C. Intentional Infliction of Emotional Distress
Under Mississippi law, the standard for IIED “is very high: the defendant‘s conduct must be ‘wanton and wilful and [such that] it would evoke outrage or revulsion.‘” Hatley v. Hilton Hotels Corp., 308 F.3d 473, 476 (5th Cir,2002) (quoting Leaf River Forest Prods., Inc. v. Ferguson, 662 So.2d 648, 659 (Miss.1995)). “A Mississippi federal court defined the necessary severity as acts so outrageous in character, and so extreme in degree, as to go beyond all possible bounds of decency, and to be regarded as atrocious, and utterly intolerable in a civilized community.” Speed v. Scott, 787 So.2d 626, 630 (Miss.2001). Employment disputes do not ordinarily sustain claims for IIED. Pegues v. Emerson Elec. Co., 913 F.Supp. 976, 982-83 (N.D.Miss.1996) (“Recognition of a cause of action for [IIED] in a workplace environment has usually been limited to cases involving a pattern of deliberate, repeated harassment over a period of time.“) (citations omitted).

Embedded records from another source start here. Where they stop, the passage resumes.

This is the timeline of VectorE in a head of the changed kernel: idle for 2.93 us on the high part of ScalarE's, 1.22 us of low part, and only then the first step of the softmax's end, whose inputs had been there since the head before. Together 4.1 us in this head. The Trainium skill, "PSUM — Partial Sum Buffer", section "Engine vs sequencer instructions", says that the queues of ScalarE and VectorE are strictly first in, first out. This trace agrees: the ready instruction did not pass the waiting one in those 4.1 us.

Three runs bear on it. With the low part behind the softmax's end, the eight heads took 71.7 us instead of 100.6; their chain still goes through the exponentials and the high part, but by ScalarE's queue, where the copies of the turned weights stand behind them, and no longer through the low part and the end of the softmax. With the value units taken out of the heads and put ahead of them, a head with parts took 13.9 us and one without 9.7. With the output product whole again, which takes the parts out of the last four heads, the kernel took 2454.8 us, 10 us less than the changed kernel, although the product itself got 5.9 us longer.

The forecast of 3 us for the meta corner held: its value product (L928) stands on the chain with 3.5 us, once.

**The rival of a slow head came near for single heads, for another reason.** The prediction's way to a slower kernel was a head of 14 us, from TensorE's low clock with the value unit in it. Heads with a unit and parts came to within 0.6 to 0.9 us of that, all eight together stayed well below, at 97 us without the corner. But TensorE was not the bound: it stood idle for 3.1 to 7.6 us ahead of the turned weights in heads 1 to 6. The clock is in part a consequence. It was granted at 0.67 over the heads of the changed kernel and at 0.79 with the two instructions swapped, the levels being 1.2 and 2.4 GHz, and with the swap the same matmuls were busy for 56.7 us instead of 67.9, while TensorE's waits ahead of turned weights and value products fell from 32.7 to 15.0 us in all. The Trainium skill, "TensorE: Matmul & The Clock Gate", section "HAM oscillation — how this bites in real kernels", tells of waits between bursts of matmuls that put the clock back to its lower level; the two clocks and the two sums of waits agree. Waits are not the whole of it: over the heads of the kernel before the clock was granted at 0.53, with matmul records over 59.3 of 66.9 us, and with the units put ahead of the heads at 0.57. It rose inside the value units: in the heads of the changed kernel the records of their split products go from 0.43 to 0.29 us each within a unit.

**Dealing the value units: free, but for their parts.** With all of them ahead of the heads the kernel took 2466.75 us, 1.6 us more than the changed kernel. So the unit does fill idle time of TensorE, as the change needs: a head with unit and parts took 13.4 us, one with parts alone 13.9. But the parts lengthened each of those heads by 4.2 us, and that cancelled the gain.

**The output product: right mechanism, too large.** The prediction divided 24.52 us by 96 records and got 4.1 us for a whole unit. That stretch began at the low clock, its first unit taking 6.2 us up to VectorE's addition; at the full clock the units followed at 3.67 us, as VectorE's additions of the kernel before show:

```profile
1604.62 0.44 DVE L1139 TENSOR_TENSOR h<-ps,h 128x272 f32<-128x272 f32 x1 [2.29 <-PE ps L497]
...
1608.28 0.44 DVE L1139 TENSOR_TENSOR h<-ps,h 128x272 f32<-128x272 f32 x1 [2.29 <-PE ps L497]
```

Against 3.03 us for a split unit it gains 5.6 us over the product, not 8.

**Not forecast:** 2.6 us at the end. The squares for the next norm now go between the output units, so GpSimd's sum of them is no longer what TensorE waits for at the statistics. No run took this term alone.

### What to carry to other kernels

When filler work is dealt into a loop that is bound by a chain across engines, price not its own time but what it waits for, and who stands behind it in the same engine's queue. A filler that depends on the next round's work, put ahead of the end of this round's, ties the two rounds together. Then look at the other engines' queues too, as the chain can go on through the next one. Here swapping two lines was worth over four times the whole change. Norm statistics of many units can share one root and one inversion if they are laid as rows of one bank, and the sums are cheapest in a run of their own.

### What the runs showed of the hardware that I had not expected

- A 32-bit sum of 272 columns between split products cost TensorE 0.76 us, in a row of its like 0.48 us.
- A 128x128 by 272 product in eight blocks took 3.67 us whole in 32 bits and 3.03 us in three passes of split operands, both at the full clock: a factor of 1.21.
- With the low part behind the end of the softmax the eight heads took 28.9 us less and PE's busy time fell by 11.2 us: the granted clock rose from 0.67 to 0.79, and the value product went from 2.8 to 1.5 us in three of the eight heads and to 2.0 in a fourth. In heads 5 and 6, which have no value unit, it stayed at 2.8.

Appellants point to the following facts surrounding their terminations in asserting their IIED claim: Allstate hired an armed security guard to be present outside the hotel conference room where Appellants were terminated; they were spoken to in a disrespectful tone; they were not immediately allowed to retrieve their belongings; an Allstate employee told another insurance company about the firings; and yet another Allstate employee told an attorney about the firings. We find that Allstate‘s actions do not rise to the level of outrageous conduct. Although Appellants maintain that they were wrongfully accused of falsifying company documents, the facts belie their belief. Their claim for IIED cannot stand.

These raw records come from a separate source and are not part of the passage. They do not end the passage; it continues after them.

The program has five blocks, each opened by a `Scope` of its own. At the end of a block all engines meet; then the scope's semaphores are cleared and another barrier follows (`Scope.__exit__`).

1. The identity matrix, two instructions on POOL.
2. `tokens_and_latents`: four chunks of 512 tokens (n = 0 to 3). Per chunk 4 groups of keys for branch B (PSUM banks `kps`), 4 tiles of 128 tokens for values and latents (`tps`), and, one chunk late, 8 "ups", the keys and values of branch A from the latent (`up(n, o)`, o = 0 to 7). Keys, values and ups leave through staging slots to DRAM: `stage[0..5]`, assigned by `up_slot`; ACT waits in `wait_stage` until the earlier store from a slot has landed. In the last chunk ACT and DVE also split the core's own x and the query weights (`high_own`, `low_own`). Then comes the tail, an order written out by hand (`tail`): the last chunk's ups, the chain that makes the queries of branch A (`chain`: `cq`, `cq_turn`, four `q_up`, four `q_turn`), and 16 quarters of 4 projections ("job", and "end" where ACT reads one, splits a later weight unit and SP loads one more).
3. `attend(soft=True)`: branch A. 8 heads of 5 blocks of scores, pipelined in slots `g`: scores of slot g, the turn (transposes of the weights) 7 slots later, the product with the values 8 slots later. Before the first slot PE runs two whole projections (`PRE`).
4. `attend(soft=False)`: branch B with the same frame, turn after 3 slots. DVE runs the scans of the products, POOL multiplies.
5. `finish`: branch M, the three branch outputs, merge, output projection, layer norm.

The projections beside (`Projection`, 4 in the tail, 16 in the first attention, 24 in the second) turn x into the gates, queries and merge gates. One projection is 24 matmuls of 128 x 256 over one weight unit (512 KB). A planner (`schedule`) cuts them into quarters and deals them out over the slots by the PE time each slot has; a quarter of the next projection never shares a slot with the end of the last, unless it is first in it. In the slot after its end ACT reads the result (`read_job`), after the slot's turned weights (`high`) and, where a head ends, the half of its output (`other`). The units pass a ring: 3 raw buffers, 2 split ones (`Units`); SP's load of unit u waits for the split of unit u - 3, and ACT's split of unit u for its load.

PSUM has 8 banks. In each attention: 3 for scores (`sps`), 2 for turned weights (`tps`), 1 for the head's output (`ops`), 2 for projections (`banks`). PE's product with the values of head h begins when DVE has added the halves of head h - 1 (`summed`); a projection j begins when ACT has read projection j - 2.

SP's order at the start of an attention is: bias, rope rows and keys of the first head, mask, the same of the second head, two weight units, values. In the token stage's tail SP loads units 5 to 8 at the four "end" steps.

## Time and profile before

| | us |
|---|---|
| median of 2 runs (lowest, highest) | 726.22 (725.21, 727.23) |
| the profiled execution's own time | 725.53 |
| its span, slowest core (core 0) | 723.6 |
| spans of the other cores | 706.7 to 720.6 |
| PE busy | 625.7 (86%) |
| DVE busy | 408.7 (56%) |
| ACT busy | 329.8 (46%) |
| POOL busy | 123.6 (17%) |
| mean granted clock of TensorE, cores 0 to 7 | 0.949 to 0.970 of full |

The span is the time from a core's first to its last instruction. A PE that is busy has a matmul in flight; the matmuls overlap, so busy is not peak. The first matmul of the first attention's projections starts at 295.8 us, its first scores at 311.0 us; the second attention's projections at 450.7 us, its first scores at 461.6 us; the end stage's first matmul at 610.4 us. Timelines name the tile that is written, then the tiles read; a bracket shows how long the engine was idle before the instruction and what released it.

D. Cross Appeal on Rule 54(d)
There is a strong presumption under
III. Conclusion
We AFFIRM the district court‘s grant of summary judgment on all three claims. We VACATE and REMAND solely for a redetermination of whether costs should be awarded to Allstate.
Notes
To establish a prima facie case, each Appellant must show that: (1) he is a member of a protected class; (2) he was qualified for the position that he held; (3) he suffered an adverse employment action; and (4) he was replaced by someone younger. See Meinecke v. H&R Block of Houston, 66 F.3d 77, 83 (5th Cir.1995).

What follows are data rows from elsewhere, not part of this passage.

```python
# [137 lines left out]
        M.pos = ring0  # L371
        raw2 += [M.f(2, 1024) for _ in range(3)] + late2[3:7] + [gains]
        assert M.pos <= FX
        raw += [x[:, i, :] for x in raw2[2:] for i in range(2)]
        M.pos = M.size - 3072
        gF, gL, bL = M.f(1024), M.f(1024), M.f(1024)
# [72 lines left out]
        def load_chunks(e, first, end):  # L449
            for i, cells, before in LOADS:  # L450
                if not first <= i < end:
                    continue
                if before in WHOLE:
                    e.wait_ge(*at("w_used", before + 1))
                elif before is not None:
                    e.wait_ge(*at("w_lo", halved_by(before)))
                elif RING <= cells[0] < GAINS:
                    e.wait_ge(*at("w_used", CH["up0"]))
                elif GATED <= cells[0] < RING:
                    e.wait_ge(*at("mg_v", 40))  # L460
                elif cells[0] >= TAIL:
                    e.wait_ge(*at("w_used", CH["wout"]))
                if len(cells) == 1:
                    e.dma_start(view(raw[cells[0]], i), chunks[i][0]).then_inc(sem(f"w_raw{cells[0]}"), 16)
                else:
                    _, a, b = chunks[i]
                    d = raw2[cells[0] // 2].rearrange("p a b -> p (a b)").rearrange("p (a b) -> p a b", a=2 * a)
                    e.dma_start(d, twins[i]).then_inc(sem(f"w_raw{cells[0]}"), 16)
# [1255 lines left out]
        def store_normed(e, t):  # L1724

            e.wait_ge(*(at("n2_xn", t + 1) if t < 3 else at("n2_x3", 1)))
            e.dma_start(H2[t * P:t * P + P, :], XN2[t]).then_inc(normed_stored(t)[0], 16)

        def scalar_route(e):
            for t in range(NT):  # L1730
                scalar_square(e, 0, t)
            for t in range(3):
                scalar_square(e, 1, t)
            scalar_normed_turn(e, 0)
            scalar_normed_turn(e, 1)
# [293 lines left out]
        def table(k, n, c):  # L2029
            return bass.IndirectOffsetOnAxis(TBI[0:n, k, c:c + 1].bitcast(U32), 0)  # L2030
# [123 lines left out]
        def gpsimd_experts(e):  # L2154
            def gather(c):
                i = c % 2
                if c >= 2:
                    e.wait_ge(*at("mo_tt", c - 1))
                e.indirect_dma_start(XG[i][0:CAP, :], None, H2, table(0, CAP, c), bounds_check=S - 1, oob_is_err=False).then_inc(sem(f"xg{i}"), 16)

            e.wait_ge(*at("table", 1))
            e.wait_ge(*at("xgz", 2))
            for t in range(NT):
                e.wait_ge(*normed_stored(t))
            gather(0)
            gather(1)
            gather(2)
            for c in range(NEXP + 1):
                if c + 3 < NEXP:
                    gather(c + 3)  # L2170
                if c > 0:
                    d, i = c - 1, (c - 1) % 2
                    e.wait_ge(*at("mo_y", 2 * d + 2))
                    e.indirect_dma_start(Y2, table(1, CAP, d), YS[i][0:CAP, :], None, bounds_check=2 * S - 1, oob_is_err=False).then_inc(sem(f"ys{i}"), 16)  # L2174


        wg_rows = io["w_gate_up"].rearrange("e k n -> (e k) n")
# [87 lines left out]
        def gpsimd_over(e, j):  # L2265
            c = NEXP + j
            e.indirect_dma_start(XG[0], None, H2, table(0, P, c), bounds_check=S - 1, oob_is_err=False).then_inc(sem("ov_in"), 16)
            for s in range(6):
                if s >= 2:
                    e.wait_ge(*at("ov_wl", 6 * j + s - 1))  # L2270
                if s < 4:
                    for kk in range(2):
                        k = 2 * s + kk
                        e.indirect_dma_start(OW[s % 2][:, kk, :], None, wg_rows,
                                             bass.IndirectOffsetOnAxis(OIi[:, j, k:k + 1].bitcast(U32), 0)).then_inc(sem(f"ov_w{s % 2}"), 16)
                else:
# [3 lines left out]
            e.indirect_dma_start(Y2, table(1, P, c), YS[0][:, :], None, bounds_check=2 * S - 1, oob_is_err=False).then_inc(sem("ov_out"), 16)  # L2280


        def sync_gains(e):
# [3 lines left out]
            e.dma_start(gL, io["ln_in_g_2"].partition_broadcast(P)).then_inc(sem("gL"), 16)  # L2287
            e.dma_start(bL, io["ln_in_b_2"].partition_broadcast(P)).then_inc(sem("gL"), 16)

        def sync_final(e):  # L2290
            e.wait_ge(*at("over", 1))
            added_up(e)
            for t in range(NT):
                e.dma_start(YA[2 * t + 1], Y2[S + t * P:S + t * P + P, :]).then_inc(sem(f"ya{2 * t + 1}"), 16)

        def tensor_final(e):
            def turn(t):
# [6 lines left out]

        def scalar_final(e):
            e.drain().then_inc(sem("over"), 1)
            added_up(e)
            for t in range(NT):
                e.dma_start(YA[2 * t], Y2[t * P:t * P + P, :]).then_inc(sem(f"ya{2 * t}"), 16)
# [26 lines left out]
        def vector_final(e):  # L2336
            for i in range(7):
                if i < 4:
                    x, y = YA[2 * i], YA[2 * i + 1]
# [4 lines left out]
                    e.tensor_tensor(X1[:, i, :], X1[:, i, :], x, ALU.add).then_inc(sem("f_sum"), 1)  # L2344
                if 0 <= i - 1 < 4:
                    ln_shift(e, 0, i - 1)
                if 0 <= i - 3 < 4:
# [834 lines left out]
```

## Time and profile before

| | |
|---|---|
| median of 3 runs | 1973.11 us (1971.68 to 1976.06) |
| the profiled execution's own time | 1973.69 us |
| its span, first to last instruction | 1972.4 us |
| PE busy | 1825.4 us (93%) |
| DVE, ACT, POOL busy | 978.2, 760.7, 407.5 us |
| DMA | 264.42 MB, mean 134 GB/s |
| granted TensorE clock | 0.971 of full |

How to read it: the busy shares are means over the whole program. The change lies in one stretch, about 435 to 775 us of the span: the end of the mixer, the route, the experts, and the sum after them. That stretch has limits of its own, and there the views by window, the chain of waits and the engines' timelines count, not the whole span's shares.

The “short test” is found within § 541.214. It reads, in pertinent part:
(a) [Section] 541.2 contains a special proviso including within the definition of “administrative” an employee who is compensated on a salary or fee basis at a rate of not less than $250 per week exclusive of board, lodging, or other facilities, and whose primary duty consists of either the performance of office or nonmanual work directly related to management policies or general business operations of the employer or the employer‘s customers, or the performance of functions in the administration of a school system, or educational establishment or institution, or of a department or subdivision thereof, in work directly related to the academic instruction or training carried on therein, where the performance of such primary duty includes work requiring the exercise of discretion and independent judgment. Such a highly paid employee having such work as his or her primary duty is deemed to meet all the requirements in § 541.2(a) through (e). If an employee qualifies for exemption under this proviso, it is not necessary to test the employee‘s qualification in detail under § 541.2(a) through (e).